■ **GOAL OF THE EXERCISE**
Among the entries below, take the line with "form a cycle." and the line with "8. Waits removed", and output them and every line between them exactly, with nothing else.

[Stored records]
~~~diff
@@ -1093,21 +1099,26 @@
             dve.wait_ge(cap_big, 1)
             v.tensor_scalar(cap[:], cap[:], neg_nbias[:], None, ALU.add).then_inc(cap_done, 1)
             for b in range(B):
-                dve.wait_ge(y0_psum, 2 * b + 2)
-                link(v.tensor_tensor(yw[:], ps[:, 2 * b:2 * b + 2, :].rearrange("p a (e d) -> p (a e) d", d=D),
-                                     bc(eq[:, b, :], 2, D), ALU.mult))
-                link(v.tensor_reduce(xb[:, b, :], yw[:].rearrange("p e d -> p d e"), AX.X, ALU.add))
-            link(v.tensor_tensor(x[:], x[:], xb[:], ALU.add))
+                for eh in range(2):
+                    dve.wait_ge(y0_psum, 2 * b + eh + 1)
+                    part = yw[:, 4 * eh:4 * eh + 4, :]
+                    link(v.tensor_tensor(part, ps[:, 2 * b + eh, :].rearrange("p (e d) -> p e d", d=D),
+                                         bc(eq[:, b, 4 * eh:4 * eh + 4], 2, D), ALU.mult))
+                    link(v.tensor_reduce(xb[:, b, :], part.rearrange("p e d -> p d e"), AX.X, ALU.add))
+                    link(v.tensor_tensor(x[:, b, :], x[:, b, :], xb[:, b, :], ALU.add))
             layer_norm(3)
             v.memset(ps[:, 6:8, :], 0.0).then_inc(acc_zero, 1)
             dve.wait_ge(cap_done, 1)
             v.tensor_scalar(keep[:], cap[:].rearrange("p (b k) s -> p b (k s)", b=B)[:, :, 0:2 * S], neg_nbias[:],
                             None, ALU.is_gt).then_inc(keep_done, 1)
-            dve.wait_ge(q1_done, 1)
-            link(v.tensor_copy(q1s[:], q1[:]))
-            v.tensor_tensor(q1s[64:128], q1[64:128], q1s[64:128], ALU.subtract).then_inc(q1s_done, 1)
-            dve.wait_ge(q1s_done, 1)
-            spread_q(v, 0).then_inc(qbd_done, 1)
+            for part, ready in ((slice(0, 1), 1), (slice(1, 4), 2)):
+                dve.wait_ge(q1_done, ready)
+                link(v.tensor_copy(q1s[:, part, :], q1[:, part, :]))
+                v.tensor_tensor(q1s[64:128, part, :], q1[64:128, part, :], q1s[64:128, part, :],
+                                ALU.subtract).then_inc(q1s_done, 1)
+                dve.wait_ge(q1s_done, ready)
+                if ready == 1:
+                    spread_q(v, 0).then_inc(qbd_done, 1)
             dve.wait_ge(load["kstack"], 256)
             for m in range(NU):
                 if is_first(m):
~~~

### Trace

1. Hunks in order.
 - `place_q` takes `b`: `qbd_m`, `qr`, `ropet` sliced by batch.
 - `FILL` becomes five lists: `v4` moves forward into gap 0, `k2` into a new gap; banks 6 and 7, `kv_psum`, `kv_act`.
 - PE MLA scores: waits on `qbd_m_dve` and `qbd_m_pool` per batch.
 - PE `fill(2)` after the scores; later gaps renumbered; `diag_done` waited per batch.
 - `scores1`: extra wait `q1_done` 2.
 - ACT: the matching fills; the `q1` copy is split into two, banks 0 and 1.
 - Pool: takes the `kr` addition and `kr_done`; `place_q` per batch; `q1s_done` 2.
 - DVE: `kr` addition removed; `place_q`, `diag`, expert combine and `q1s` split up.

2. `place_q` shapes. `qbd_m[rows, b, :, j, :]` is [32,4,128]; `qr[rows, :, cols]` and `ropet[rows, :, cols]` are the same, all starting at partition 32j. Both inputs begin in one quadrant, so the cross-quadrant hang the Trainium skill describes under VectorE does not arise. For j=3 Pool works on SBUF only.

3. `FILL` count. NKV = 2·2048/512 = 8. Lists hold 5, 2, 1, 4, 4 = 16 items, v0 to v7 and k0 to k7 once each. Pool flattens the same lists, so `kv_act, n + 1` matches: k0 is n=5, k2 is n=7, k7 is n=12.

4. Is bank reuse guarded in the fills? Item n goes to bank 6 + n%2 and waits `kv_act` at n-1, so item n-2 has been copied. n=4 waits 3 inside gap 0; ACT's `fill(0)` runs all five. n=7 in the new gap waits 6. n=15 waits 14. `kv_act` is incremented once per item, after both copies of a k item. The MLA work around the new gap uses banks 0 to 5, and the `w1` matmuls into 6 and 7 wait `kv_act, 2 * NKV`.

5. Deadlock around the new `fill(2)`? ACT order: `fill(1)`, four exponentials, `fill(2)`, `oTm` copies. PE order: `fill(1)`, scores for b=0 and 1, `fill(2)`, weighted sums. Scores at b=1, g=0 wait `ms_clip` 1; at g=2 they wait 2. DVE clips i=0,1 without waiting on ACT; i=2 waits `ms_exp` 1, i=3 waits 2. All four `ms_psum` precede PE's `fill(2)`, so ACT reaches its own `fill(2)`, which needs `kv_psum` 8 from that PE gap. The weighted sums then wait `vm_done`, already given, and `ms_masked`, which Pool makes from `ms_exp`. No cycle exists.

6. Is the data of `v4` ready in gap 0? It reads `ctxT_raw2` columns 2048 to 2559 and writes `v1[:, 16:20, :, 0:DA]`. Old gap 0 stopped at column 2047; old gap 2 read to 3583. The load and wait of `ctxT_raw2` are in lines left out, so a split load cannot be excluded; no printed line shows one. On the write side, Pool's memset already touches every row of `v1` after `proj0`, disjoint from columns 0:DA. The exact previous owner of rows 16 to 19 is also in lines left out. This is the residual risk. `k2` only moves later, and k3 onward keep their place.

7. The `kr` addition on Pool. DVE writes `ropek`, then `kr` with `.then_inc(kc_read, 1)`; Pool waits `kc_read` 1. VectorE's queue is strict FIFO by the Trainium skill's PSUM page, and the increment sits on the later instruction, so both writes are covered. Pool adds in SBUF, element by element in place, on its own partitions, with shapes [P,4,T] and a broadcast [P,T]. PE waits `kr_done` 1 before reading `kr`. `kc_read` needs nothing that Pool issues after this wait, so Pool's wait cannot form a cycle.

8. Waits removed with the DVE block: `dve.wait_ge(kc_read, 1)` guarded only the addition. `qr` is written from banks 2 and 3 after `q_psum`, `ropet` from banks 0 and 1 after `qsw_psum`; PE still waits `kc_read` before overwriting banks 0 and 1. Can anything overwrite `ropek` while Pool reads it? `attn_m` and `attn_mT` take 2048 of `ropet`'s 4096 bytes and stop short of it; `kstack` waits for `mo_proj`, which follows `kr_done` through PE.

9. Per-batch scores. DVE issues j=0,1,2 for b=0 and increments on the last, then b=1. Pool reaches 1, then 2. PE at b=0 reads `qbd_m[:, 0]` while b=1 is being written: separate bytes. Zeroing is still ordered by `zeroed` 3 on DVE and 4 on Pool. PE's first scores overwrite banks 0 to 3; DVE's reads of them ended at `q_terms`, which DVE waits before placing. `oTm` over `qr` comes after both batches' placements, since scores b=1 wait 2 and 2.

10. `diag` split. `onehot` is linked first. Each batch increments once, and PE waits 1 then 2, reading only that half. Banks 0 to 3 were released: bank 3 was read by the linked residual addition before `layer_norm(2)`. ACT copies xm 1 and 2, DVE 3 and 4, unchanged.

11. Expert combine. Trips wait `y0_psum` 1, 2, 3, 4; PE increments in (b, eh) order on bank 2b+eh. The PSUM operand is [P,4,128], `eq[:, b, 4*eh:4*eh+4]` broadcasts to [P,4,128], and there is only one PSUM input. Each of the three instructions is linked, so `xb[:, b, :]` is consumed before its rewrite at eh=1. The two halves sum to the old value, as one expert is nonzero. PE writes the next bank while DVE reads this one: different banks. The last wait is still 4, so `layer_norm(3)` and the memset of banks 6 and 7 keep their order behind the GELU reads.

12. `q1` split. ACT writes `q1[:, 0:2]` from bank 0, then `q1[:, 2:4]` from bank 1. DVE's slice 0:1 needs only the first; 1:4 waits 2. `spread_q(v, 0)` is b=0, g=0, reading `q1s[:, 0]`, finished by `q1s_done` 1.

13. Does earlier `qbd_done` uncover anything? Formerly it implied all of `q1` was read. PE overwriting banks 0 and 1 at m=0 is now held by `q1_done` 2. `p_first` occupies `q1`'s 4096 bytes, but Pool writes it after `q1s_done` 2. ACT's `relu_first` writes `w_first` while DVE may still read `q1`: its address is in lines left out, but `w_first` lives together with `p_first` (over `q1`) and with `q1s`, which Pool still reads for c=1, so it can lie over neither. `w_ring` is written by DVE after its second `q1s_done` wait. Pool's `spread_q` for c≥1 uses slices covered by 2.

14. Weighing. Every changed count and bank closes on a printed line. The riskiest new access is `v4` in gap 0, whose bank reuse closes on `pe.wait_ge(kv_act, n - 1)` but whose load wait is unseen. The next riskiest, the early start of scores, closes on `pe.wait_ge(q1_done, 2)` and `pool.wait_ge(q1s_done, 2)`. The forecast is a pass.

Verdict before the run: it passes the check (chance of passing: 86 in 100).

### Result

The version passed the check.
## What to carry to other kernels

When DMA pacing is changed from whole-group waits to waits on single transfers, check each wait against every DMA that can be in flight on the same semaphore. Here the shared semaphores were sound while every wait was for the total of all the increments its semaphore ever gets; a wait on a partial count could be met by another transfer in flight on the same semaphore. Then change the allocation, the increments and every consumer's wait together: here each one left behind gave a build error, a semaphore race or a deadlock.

■ **REPLY**
7. The `kr` addition on Pool. DVE writes `ropek`, then `kr` with `.then_inc(kc_read, 1)`; Pool waits `kc_read` 1. VectorE's queue is strict FIFO by the Trainium skill's PSUM page, and the increment sits on the later instruction, so both writes are covered. Pool adds in SBUF, element by element in place, on its own partitions, with shapes [P,4,T] and a broadcast [P,T]. PE waits `kr_done` 1 before reading `kr`. `kc_read` needs nothing that Pool issues after this wait, so Pool's wait cannot form a cycle.

8. Waits removed with the DVE block: `dve.wait_ge(kc_read, 1)` guarded only the addition. `qr` is written from banks 2 and 3 after `q_psum`, `ropet` from banks 0 and 1 after `qsw_psum`; PE still waits `kc_read` before overwriting banks 0 and 1. Can anything overwrite `ropek` while Pool reads it? `attn_m` and `attn_mT` take 2048 of `ropet`'s 4096 bytes and stop short of it; `kstack` waits for `mo_proj`, which follows `kr_done` through PE.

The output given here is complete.